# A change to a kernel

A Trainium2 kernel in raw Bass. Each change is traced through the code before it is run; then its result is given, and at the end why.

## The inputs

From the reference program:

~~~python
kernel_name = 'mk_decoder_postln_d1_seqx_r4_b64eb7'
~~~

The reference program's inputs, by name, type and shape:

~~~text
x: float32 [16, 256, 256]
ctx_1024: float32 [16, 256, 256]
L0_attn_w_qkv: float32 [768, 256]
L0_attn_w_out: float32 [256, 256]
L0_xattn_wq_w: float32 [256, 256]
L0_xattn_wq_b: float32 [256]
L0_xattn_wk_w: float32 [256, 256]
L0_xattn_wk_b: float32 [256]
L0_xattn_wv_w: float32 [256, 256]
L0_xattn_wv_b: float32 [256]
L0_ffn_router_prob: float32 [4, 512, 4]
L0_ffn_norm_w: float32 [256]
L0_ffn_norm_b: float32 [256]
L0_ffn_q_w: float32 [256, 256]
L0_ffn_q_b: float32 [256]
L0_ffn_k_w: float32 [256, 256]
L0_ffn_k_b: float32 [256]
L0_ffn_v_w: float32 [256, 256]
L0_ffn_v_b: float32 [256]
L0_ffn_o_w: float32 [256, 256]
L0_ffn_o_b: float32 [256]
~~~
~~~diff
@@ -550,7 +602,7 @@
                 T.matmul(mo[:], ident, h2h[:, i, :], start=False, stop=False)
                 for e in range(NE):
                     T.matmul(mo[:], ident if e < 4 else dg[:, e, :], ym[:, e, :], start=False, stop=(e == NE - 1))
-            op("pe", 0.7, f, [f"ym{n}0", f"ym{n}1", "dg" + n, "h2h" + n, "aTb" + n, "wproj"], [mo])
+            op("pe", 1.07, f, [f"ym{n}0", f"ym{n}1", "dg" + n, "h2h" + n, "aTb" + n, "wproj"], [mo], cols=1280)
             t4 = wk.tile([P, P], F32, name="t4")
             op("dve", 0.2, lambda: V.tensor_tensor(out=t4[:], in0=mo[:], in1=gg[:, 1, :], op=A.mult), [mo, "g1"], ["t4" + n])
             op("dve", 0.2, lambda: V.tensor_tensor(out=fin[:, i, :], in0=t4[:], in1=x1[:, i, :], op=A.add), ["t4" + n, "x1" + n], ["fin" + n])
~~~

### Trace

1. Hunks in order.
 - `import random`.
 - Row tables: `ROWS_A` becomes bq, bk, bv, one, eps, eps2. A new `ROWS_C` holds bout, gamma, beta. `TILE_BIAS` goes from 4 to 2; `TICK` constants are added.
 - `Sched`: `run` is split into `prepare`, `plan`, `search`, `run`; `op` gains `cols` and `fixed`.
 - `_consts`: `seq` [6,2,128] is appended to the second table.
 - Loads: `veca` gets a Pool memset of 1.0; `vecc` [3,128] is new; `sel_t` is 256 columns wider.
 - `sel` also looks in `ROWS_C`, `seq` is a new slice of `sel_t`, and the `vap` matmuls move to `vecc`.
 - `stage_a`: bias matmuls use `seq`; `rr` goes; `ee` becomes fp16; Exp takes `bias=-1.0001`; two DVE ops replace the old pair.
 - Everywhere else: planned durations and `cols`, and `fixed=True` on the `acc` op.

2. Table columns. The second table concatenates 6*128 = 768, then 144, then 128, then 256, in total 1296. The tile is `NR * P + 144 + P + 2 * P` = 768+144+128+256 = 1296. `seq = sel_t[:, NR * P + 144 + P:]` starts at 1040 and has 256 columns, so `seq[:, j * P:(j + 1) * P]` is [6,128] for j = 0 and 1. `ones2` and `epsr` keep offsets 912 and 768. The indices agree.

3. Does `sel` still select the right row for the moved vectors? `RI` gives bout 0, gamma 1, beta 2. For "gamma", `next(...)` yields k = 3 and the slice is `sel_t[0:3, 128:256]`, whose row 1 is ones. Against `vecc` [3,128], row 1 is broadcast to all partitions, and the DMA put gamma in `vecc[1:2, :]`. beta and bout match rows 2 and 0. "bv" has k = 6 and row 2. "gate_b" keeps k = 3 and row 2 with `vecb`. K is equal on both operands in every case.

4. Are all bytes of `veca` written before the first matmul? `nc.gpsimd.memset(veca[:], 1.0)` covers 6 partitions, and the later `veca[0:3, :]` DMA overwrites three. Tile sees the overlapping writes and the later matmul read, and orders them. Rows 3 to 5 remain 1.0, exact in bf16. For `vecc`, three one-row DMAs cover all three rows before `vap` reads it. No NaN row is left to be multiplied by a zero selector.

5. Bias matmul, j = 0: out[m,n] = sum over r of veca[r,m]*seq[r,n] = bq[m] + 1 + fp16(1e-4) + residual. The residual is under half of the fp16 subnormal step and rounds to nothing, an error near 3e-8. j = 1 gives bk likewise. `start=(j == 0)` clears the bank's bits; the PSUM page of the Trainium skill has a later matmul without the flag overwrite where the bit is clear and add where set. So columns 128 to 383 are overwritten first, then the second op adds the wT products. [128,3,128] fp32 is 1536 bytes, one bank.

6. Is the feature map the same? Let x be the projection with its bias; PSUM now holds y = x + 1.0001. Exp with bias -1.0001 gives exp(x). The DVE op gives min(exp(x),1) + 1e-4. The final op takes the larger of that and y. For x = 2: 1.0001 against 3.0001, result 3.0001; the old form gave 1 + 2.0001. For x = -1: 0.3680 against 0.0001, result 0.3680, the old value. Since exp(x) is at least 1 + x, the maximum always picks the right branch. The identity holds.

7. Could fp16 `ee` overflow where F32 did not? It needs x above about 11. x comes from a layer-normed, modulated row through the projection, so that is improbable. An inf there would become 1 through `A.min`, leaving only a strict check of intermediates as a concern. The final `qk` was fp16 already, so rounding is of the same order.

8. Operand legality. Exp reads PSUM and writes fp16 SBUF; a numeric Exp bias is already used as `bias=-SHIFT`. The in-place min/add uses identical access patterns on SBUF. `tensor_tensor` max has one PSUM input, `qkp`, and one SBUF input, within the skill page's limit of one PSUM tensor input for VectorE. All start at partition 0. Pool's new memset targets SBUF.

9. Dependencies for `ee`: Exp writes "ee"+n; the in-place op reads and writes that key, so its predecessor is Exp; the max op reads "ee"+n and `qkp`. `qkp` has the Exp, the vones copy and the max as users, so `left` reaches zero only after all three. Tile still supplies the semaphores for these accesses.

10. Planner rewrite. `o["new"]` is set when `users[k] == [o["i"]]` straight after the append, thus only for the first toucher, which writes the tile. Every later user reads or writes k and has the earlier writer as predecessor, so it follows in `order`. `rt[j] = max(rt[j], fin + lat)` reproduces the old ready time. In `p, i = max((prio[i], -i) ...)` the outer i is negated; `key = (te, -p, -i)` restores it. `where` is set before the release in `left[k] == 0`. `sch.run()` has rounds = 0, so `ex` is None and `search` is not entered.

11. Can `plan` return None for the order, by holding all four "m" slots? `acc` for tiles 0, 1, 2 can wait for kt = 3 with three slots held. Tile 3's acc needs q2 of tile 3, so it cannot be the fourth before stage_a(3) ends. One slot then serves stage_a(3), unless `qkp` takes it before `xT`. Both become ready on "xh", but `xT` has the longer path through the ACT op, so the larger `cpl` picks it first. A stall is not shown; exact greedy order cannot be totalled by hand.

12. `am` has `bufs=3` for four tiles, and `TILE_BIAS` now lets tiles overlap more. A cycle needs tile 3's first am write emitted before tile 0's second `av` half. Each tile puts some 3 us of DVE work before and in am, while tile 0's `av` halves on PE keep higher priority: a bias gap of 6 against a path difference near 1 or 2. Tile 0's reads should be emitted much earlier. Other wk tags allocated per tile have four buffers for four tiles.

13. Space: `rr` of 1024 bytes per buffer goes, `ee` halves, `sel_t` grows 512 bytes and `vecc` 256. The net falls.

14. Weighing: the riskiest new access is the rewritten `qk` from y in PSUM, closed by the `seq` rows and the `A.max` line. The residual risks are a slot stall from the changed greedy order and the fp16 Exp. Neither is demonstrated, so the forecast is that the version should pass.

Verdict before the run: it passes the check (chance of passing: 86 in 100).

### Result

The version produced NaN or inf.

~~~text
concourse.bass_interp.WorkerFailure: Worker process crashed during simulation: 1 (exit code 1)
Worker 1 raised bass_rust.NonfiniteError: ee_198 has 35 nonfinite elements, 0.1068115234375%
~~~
○ ○ ○ ○ ○
§ Problem statement: Out of the data above, transcribe exactly and only the lines starting with the line that has "totalled by hand." and going on through the line that has "for four tiles.", both included.

§ Solution for this exercise:
11. Can `plan` return None for the order, by holding all four "m" slots? `acc` for tiles 0, 1, 2 can wait for kt = 3 with three slots held. Tile 3's acc needs q2 of tile 3, so it cannot be the fourth before stage_a(3) ends. One slot then serves stage_a(3), unless `qkp` takes it before `xT`. Both become ready on "xh", but `xT` has the longer path through the ACT op, so the larger `cpl` picks it first. A stall is not shown; exact greedy order cannot be totalled by hand.

12. `am` has `bufs=3` for four tiles, and `TILE_BIAS` now lets tiles overlap more. A cycle needs tile 3's first am write emitted before tile 0's second `av` half. Each tile puts some 3 us of DVE work before and in am, while tile 0's `av` halves on PE keep higher priority: a bias gap of 6 against a path difference near 1 or 2. Tile 0's reads should be emitted much earlier. Other wk tags allocated per tile have four buffers for four tiles.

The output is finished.